== Segment start ==

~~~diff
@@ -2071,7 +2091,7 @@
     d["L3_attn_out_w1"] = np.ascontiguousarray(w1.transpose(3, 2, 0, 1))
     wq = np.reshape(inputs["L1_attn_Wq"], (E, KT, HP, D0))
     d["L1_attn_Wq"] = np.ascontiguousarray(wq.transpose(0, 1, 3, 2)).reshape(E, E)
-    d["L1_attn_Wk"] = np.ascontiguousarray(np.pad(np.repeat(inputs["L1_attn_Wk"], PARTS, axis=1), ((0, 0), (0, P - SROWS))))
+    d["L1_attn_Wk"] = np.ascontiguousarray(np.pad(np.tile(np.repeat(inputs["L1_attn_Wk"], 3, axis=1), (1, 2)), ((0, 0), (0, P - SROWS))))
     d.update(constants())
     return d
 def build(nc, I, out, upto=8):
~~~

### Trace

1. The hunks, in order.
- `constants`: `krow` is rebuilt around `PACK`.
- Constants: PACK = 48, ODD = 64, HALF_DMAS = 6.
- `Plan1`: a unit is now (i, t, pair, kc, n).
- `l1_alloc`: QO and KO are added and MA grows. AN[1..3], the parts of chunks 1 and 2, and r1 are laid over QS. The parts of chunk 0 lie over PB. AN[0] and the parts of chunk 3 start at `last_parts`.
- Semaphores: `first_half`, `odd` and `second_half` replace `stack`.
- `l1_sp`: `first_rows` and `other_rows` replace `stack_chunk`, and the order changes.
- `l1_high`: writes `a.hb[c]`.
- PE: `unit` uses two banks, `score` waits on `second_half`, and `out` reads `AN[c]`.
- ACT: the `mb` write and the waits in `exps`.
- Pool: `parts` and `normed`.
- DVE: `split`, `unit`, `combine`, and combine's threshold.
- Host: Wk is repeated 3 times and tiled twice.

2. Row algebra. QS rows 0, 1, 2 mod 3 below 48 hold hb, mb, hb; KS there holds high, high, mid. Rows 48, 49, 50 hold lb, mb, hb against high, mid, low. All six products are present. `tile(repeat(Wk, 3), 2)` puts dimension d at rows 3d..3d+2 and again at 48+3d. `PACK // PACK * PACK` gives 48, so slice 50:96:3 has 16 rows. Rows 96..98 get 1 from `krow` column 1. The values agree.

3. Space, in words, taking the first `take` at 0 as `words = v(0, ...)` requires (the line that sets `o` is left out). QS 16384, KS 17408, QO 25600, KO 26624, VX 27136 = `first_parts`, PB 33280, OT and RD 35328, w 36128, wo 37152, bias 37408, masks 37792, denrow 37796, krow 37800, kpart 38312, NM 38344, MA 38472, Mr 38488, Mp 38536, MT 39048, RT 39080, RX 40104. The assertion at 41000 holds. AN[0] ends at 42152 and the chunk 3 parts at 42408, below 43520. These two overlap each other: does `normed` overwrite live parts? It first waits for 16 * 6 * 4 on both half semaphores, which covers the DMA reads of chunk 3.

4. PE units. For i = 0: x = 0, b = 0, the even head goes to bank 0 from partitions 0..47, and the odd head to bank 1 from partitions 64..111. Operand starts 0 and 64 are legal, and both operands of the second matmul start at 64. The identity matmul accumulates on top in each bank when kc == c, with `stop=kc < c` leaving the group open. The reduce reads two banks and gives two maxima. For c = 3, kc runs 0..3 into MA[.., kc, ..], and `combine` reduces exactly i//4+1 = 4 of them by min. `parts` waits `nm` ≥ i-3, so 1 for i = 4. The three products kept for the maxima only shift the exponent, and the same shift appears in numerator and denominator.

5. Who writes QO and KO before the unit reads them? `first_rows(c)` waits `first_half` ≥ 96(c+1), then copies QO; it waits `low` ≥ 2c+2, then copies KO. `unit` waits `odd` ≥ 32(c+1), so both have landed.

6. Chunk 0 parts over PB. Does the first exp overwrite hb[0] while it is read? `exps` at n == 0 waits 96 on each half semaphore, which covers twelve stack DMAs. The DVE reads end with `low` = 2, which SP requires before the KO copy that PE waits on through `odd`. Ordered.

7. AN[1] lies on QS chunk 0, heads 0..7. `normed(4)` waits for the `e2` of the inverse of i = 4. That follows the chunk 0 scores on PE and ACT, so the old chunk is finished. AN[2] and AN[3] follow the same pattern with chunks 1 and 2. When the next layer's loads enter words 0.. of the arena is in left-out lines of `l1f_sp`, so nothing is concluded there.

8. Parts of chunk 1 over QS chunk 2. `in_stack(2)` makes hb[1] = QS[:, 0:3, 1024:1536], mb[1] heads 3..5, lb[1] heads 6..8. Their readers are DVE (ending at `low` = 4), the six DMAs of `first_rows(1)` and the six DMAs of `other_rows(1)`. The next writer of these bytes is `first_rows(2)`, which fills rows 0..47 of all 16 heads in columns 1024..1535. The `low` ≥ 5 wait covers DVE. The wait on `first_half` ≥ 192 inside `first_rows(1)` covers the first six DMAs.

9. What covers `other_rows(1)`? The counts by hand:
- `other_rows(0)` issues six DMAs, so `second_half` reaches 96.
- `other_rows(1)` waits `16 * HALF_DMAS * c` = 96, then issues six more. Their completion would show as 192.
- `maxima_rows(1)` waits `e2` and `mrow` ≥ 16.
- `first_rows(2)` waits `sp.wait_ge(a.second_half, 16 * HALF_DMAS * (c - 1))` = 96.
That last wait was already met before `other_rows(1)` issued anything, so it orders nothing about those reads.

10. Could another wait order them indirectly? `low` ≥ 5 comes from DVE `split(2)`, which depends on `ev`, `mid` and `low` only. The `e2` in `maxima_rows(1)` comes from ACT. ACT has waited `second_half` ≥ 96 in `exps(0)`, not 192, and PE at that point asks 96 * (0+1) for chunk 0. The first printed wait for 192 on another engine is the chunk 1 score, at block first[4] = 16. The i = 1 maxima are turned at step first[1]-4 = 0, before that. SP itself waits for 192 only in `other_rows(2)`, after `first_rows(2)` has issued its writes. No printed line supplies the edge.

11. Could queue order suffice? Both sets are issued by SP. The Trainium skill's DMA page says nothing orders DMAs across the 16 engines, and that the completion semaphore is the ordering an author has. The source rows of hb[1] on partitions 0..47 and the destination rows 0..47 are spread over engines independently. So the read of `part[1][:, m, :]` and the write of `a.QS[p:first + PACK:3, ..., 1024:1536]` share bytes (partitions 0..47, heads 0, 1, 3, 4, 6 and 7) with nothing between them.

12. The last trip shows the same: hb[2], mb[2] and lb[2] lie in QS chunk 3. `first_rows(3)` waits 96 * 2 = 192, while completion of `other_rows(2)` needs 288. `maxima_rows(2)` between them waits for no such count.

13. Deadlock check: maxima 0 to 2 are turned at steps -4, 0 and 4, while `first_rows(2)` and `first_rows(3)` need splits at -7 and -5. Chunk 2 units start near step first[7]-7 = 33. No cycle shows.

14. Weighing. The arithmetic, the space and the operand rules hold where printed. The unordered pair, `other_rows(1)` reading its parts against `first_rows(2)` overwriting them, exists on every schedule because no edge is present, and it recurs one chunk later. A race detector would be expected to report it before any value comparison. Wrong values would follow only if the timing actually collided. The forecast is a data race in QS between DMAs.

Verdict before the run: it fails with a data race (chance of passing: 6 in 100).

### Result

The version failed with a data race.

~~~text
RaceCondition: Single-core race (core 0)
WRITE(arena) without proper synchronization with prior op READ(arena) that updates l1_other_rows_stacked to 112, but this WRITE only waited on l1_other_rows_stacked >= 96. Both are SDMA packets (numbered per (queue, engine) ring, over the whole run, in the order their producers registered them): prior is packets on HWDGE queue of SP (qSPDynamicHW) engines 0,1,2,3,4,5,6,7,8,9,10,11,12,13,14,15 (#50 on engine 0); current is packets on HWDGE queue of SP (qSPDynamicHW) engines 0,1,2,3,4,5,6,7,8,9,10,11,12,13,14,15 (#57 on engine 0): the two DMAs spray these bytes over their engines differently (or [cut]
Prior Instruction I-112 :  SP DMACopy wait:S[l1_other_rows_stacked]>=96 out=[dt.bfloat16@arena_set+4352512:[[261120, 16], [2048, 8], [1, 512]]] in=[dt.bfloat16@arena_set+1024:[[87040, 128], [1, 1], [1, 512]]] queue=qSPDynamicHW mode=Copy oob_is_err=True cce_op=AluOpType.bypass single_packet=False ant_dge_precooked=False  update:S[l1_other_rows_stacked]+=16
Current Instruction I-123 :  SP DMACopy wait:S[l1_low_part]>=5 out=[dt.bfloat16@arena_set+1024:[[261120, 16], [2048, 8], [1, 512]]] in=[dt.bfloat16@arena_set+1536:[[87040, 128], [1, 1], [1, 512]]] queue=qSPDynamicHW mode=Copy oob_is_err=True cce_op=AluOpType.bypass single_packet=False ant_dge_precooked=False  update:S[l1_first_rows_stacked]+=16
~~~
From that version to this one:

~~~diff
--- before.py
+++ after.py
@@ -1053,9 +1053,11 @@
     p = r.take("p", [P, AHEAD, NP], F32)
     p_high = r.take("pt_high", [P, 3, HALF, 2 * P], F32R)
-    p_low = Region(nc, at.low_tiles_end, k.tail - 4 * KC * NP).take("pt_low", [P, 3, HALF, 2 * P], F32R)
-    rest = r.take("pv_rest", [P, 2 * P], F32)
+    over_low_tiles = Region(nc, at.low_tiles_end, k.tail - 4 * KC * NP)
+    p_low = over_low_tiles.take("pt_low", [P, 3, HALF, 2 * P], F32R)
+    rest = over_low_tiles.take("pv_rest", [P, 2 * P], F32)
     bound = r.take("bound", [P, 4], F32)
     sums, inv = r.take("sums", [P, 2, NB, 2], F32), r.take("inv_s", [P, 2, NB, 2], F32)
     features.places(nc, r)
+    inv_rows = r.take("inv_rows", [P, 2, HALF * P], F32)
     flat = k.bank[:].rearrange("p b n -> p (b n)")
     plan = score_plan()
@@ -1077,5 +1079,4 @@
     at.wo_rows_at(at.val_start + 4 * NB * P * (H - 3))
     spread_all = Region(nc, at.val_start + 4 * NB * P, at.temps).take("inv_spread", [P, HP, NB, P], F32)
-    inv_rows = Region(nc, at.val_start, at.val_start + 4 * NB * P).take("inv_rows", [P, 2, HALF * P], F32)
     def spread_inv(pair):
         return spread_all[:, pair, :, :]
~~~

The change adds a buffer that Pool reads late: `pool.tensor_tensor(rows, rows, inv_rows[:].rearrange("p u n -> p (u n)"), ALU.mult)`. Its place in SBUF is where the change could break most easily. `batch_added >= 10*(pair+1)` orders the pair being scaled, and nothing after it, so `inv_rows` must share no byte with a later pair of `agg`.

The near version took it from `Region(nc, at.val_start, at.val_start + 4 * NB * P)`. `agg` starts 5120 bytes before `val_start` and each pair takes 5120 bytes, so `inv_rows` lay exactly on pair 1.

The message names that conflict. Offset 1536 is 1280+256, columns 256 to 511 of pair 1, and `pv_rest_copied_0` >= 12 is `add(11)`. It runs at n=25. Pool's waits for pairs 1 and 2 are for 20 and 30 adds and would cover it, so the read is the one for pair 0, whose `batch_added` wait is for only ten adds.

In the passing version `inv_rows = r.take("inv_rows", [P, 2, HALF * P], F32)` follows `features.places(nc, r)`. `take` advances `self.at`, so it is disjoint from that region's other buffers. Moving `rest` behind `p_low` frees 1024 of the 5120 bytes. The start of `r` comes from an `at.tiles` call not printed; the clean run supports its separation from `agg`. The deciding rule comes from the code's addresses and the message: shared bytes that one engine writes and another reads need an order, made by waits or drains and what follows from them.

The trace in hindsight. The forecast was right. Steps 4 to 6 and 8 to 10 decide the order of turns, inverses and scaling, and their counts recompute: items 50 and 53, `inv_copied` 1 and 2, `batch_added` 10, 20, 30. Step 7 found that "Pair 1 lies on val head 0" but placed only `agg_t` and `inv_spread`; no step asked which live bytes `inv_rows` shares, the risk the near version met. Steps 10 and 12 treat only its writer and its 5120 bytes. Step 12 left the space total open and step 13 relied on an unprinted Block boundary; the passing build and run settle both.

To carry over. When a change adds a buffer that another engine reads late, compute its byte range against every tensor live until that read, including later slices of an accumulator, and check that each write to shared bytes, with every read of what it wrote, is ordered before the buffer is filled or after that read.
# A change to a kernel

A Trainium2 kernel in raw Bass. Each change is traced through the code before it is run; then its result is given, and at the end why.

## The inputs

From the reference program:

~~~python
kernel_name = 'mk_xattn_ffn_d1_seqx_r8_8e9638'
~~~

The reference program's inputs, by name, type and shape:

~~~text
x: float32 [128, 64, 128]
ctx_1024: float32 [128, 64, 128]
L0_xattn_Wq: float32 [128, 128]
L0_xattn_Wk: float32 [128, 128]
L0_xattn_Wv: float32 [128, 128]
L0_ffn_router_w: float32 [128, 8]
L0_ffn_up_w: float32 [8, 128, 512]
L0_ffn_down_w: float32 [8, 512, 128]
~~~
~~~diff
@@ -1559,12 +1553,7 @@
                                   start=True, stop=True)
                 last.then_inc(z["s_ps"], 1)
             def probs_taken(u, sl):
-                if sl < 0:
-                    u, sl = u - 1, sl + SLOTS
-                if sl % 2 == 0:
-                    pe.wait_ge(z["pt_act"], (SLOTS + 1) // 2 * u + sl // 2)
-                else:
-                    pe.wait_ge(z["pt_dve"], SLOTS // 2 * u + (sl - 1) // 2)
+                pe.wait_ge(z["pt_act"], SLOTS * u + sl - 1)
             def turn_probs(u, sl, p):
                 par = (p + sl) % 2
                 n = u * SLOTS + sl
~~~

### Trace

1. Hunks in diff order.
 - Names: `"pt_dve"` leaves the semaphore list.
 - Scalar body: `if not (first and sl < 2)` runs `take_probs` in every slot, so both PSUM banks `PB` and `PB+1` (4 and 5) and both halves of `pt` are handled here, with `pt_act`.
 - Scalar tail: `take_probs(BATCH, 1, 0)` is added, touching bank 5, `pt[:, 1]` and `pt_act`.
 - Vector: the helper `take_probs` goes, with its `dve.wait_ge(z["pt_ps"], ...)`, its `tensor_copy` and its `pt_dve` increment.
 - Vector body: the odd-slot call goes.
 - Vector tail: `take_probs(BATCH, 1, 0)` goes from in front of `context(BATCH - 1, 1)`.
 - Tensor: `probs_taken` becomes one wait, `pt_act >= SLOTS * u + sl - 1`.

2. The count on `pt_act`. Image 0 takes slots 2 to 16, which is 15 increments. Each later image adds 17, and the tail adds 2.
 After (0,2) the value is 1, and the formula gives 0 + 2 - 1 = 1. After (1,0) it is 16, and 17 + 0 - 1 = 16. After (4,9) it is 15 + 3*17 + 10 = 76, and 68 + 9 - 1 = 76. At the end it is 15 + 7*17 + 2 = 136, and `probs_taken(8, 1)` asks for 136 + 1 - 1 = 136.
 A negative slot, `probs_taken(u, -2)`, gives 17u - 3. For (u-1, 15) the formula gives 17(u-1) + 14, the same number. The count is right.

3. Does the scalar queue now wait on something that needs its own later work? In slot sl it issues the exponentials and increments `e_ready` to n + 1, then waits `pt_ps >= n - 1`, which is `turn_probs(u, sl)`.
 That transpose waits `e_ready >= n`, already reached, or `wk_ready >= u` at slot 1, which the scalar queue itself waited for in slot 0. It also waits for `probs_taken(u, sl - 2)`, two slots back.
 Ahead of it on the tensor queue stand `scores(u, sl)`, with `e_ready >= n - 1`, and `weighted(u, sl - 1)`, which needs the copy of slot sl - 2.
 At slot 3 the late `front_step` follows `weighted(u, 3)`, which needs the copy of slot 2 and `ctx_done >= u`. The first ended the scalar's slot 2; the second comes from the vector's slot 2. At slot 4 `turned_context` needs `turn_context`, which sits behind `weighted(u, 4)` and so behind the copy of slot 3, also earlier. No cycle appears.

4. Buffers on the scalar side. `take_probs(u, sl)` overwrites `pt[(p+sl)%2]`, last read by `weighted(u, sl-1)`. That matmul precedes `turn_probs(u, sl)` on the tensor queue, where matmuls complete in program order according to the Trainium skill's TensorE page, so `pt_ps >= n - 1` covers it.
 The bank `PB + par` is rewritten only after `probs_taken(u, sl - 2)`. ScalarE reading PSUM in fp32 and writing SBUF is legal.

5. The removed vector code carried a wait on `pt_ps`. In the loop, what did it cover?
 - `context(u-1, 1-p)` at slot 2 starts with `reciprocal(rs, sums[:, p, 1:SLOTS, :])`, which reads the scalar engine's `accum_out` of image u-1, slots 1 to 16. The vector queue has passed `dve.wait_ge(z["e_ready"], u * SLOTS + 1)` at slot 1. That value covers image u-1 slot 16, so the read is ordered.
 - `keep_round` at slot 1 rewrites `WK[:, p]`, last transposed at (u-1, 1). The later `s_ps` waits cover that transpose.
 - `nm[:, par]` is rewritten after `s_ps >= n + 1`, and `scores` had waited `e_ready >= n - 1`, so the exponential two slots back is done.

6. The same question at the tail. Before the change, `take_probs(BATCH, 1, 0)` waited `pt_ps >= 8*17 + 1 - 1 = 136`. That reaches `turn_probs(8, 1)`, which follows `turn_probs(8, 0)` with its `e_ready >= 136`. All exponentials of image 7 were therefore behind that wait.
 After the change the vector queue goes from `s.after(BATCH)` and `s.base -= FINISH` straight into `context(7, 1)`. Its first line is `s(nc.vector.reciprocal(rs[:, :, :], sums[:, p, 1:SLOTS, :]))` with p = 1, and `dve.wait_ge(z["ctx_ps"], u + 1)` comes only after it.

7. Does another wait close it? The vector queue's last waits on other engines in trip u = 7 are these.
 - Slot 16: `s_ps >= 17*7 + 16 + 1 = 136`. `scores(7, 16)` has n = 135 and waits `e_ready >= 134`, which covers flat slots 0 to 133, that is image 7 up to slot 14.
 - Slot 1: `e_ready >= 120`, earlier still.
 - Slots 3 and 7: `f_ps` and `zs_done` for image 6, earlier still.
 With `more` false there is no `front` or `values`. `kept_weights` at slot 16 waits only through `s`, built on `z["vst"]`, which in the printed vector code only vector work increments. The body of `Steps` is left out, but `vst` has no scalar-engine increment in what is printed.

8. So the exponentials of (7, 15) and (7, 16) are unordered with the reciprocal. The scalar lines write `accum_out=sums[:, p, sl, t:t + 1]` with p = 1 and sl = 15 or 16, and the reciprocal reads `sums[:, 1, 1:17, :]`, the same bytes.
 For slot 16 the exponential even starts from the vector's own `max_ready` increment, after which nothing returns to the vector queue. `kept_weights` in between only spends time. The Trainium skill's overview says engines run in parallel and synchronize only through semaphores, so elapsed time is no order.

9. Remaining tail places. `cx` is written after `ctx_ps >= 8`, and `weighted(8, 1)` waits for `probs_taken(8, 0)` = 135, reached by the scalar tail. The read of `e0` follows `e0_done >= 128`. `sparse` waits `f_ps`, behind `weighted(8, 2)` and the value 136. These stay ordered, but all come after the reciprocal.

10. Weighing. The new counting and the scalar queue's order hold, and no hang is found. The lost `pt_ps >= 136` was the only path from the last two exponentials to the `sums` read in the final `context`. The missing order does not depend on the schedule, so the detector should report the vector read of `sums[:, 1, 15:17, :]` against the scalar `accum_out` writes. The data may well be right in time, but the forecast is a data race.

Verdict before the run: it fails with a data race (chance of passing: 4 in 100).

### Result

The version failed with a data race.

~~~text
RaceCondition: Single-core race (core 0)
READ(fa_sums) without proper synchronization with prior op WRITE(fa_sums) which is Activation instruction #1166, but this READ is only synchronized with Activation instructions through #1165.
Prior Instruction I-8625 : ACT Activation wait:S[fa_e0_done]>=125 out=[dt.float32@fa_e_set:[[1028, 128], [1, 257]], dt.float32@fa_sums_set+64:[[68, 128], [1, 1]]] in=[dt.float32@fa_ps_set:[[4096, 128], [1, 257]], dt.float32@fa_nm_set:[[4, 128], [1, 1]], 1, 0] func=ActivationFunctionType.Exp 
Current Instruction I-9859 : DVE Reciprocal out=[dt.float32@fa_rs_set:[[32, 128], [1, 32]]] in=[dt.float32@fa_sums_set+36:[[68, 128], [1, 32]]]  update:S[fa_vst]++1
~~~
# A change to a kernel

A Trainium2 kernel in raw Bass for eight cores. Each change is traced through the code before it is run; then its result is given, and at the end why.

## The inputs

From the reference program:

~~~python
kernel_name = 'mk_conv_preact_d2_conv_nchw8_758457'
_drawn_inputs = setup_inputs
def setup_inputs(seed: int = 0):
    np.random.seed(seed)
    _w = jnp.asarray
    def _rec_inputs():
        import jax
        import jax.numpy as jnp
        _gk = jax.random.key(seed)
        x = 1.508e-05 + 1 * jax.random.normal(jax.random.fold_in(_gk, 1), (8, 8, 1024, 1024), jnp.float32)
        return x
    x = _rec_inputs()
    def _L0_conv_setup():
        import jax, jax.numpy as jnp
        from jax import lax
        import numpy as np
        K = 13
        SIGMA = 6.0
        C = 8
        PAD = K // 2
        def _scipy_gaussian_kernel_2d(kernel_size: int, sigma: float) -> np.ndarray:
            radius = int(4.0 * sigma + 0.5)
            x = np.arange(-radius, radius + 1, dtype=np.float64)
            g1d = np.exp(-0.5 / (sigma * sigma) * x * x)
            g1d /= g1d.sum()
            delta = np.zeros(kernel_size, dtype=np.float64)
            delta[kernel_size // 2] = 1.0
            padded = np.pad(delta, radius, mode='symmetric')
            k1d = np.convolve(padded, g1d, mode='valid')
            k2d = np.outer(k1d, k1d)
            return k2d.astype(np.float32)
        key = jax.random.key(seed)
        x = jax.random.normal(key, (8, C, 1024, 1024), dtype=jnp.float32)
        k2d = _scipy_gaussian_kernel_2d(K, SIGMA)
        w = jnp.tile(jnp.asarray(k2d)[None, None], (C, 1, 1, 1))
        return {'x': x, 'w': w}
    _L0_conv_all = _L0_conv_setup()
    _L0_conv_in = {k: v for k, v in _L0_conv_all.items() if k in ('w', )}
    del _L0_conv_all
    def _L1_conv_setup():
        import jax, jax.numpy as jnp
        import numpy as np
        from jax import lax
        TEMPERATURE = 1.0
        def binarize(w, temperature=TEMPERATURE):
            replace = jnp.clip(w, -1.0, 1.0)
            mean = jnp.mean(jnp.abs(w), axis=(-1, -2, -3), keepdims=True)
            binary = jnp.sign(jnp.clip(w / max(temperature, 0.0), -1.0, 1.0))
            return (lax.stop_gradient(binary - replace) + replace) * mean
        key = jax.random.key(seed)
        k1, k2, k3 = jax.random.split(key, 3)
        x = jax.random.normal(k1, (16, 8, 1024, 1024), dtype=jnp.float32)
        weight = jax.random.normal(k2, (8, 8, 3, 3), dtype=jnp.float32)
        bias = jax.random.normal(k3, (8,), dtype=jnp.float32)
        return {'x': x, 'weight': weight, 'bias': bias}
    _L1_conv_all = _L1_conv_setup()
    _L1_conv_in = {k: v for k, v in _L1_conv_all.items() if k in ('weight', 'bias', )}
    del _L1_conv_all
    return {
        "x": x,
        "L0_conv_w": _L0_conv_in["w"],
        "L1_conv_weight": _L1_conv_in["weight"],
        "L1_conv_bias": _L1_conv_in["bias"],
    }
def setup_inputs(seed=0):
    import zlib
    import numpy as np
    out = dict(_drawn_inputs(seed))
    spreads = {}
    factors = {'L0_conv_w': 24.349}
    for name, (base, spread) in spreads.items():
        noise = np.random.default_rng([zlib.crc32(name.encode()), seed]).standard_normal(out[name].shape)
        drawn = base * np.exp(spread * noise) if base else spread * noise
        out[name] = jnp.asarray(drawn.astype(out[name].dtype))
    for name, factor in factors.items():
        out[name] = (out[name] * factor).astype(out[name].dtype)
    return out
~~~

== Segment end ==

### [Your instructions]
Copy out the entries exactly. Begin at the first line and end with the line that has "2. Row algebra.".

### [Result]
~~~diff
@@ -2071,7 +2091,7 @@
     d["L3_attn_out_w1"] = np.ascontiguousarray(w1.transpose(3, 2, 0, 1))
     wq = np.reshape(inputs["L1_attn_Wq"], (E, KT, HP, D0))
     d["L1_attn_Wq"] = np.ascontiguousarray(wq.transpose(0, 1, 3, 2)).reshape(E, E)
-    d["L1_attn_Wk"] = np.ascontiguousarray(np.pad(np.repeat(inputs["L1_attn_Wk"], PARTS, axis=1), ((0, 0), (0, P - SROWS))))
+    d["L1_attn_Wk"] = np.ascontiguousarray(np.pad(np.tile(np.repeat(inputs["L1_attn_Wk"], 3, axis=1), (1, 2)), ((0, 0), (0, P - SROWS))))
     d.update(constants())
     return d
 def build(nc, I, out, upto=8):
~~~

### Trace

1. The hunks, in order.
- `constants`: `krow` is rebuilt around `PACK`.
- Constants: PACK = 48, ODD = 64, HALF_DMAS = 6.
- `Plan1`: a unit is now (i, t, pair, kc, n).
- `l1_alloc`: QO and KO are added and MA grows. AN[1..3], the parts of chunks 1 and 2, and r1 are laid over QS. The parts of chunk 0 lie over PB. AN[0] and the parts of chunk 3 start at `last_parts`.
- Semaphores: `first_half`, `odd` and `second_half` replace `stack`.
- `l1_sp`: `first_rows` and `other_rows` replace `stack_chunk`, and the order changes.
- `l1_high`: writes `a.hb[c]`.
- PE: `unit` uses two banks, `score` waits on `second_half`, and `out` reads `AN[c]`.
- ACT: the `mb` write and the waits in `exps`.
- Pool: `parts` and `normed`.
- DVE: `split`, `unit`, `combine`, and combine's threshold.
- Host: Wk is repeated 3 times and tiled twice.

2. Row algebra. QS rows 0, 1, 2 mod 3 below 48 hold hb, mb, hb; KS there holds high, high, mid. Rows 48, 49, 50 hold lb, mb, hb against high, mid, low. All six products are present. `tile(repeat(Wk, 3), 2)` puts dimension d at rows 3d..3d+2 and again at 48+3d. `PACK // PACK * PACK` gives 48, so slice 50:96:3 has 16 rows. Rows 96..98 get 1 from `krow` column 1. The values agree.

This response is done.